Banks to give business borrowers 90-day warning

Borrowers who will not have their loans renewed will get 90 days’ notice as banks respond to Carnell Inquiry

Banks to give business borrowers 90-day warning
Borrowers who will not have their loans renewed will get 90 days’ notice as banks respond to Carnell Inquiry

The Australian Bankers Association has announced that business borrowers will get 90 days’ notice of whether their loans will be renewed. 

The ABA was responding to the Carnell Inquiry into small business loans, which was launched in 2016 to protect borrowers from what the report terms “complete asymmetry of power in the relationship between banks and small business borrowers.” Small business ombudsman Kate Carnell recommended that for loans under $5m banks should give borrowers a decision on roll over at least 90 business days before loans mature, so borrowers can organise alternate financing. 

These changes will affect brokers’ customers and come just after minister for small business Michael McCormack MP praised brokers at an MFAA breakfast last week: “You’re assisting not just with home-loan mortgages, but financing for many small businesses. And this is as many bank branches reduce their retail footprint, making brokers the only source of financial services for many Australians.”  

2,400 residential mortgage brokers also settled $8.2 billion of new commercial loans over 6 months, contributing to a commercial loan book of just over $27 billion, according to the MFAA’s latest Industry Intelligence Report. 

In their response to Carnell’s recommendation, the ABA have specified a number of conditions. Banks will give 90 days’ calendar notice on rollovers rather than the 90 business days Carnell suggested and the changes will come into effect with the revised Code of Banking Practice in late 2017, rather than July 2017 as recommended. 

With many of the recommendations point to small businesses the ABA has devised its own definition of a small business which it claims includes 95% of its business customers. Businesses must have fewer than 20 employees (100 in the case of manufacturing) and turnover of under $10. Total credit exposure must be under $3m. 

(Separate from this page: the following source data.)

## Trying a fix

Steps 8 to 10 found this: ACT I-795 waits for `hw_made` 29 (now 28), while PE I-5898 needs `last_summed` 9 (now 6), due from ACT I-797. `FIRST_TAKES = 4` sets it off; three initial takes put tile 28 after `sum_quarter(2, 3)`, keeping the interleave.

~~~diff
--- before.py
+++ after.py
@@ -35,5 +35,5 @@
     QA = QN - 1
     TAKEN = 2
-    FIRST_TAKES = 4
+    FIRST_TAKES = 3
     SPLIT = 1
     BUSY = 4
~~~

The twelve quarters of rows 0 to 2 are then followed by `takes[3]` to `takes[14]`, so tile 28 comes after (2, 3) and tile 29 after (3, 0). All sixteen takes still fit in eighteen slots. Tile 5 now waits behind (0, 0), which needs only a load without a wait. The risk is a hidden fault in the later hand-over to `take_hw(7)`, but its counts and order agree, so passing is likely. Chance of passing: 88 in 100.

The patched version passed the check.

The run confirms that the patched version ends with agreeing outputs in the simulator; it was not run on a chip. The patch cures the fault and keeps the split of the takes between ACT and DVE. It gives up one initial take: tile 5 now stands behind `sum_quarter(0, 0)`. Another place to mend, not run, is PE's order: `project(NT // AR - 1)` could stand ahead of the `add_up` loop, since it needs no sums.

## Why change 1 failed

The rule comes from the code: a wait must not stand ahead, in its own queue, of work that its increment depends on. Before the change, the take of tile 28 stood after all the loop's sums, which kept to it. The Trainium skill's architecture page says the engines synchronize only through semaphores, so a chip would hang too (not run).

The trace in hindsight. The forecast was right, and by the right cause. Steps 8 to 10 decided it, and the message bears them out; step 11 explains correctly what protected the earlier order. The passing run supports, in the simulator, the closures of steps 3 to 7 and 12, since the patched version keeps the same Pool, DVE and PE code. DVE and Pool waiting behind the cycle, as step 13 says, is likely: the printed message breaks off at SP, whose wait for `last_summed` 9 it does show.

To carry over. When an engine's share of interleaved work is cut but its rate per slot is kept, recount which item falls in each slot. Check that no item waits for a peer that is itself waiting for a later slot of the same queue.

The ABA also say they support simpler and more clearly worded small business lending contracts, without explicitly committing to a standardised contract as Carnell recommended. They have also agreed - with extensive caveats - to Carnell’s recommendation that banks should not be allowed to default a small business loan for any reason, when lenders have complied with loan payment requirements and have acted lawfully.